Collected data
"""

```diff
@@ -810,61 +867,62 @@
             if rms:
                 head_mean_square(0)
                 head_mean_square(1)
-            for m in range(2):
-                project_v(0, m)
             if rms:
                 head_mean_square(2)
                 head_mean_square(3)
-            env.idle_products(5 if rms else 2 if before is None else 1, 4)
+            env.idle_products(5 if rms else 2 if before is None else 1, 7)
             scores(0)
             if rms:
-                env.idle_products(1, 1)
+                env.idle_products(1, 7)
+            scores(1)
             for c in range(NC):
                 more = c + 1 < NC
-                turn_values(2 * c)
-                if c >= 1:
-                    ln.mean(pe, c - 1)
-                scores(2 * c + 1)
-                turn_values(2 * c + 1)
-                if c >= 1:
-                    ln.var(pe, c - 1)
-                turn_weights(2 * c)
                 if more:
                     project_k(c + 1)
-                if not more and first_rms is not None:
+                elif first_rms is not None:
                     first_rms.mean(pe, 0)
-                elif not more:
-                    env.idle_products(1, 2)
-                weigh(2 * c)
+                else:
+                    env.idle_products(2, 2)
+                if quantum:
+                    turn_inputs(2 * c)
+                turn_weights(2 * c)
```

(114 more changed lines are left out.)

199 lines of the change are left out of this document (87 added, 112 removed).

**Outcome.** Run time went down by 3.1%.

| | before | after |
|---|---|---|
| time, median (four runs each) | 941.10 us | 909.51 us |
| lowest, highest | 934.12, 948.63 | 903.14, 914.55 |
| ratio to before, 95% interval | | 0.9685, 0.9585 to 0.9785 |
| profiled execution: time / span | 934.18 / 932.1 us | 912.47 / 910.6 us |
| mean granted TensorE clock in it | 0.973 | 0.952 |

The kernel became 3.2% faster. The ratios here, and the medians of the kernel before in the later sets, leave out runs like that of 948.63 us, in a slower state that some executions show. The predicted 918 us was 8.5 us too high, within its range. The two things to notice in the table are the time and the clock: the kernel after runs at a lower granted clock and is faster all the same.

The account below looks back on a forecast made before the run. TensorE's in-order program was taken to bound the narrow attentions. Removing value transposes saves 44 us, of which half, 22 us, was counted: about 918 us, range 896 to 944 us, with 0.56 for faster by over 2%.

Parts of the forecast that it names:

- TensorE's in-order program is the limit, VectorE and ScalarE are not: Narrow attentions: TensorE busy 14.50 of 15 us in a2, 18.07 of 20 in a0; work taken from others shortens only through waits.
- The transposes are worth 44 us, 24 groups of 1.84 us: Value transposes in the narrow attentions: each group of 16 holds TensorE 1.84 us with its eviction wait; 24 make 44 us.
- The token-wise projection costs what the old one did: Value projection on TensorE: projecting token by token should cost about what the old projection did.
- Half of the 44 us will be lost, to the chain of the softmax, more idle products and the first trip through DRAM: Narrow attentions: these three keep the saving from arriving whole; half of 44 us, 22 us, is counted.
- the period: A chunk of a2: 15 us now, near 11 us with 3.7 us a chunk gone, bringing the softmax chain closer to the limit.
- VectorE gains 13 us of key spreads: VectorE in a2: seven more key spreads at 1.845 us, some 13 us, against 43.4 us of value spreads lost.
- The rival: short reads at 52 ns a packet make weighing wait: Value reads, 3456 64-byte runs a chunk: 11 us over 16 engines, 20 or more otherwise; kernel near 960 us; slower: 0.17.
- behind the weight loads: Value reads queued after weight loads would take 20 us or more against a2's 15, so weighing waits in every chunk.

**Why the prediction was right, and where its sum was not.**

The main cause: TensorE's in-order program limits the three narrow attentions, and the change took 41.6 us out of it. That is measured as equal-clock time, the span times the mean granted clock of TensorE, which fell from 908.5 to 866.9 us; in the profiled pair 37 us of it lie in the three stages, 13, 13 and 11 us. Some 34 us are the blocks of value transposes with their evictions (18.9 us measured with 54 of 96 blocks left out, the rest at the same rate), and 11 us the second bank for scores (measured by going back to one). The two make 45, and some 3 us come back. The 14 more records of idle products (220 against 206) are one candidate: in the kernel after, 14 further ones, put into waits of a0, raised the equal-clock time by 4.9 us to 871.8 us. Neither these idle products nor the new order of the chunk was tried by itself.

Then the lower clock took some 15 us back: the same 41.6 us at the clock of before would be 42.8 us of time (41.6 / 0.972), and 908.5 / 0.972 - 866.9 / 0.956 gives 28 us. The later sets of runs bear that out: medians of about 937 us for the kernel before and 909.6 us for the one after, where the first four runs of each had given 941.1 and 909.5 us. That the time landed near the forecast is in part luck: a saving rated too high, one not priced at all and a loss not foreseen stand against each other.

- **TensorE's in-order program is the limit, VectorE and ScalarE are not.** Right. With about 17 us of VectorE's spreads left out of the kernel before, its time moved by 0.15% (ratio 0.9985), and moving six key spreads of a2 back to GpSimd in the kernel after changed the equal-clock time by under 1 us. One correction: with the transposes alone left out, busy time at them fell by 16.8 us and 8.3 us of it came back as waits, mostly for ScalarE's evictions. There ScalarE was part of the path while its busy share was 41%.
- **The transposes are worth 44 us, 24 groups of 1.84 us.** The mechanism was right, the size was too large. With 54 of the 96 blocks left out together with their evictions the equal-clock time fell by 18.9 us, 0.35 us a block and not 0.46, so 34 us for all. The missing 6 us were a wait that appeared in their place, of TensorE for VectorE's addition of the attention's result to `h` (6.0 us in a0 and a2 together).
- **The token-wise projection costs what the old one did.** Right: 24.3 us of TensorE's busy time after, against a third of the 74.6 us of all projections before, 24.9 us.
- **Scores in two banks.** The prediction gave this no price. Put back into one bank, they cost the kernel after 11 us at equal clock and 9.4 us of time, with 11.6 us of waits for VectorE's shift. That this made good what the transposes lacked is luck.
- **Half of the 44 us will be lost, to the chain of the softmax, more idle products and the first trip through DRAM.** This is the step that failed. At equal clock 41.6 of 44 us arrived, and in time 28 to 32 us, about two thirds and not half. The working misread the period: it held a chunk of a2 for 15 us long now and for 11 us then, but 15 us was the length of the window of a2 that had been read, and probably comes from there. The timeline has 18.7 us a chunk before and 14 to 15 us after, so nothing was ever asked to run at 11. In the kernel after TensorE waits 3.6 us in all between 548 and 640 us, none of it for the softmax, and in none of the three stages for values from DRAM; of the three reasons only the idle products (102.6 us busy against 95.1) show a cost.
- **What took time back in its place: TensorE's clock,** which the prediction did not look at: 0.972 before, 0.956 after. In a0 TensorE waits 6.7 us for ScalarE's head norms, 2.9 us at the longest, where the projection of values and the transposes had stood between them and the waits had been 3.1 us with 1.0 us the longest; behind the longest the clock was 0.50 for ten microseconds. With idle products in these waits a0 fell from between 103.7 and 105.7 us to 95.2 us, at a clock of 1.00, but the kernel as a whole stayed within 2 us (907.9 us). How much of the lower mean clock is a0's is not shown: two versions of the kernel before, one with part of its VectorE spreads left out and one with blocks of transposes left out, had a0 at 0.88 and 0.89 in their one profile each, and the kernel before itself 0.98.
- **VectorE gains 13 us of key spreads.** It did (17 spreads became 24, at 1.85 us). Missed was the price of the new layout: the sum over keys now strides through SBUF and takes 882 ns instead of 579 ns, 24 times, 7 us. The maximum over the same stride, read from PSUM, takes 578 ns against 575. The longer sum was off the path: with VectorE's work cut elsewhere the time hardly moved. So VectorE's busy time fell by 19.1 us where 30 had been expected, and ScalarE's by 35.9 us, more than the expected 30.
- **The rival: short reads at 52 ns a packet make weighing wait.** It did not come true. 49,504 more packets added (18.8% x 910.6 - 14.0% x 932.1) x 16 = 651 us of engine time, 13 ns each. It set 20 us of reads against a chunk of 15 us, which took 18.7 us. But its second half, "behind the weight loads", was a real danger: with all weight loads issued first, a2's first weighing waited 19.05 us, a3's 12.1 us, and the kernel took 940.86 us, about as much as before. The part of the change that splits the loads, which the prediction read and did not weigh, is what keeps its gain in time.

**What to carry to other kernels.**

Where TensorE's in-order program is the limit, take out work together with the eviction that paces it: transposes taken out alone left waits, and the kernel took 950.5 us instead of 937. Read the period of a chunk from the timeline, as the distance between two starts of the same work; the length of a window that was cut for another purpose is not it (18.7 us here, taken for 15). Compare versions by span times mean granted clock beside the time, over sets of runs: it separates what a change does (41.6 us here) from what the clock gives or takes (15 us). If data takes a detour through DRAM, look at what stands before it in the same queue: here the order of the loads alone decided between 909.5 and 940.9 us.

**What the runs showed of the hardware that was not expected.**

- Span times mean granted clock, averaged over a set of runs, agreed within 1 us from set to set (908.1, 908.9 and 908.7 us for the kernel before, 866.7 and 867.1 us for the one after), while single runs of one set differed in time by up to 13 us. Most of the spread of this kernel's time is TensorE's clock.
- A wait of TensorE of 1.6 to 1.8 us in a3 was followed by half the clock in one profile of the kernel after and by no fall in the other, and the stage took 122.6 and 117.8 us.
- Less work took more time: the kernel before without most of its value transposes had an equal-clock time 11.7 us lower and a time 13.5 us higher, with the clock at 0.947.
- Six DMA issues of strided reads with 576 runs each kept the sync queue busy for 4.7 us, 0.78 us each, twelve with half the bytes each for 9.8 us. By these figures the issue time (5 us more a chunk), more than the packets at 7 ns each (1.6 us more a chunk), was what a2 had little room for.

"""

DESCRIPTION OF THE TASK: Above are some records; copy each line there that contains "worth".

RESPONSE:
- The transposes are worth 44 us, 24 groups of 1.84 us: Value transposes in the narrow attentions: each group of 16 holds TensorE 1.84 us with its eviction wait; 24 make 44 us.
- **The transposes are worth 44 us, 24 groups of 1.84 us.** The mechanism was right, the size was too large. With 54 of the 96 blocks left out together with their evictions the equal-clock time fell by 18.9 us, 0.35 us a block and not 0.46, so 34 us for all. The missing 6 us were a wait that appeared in their place, of TensorE for VectorE's addition of the attention's result to `h` (6.0 us in a0 and a2 together).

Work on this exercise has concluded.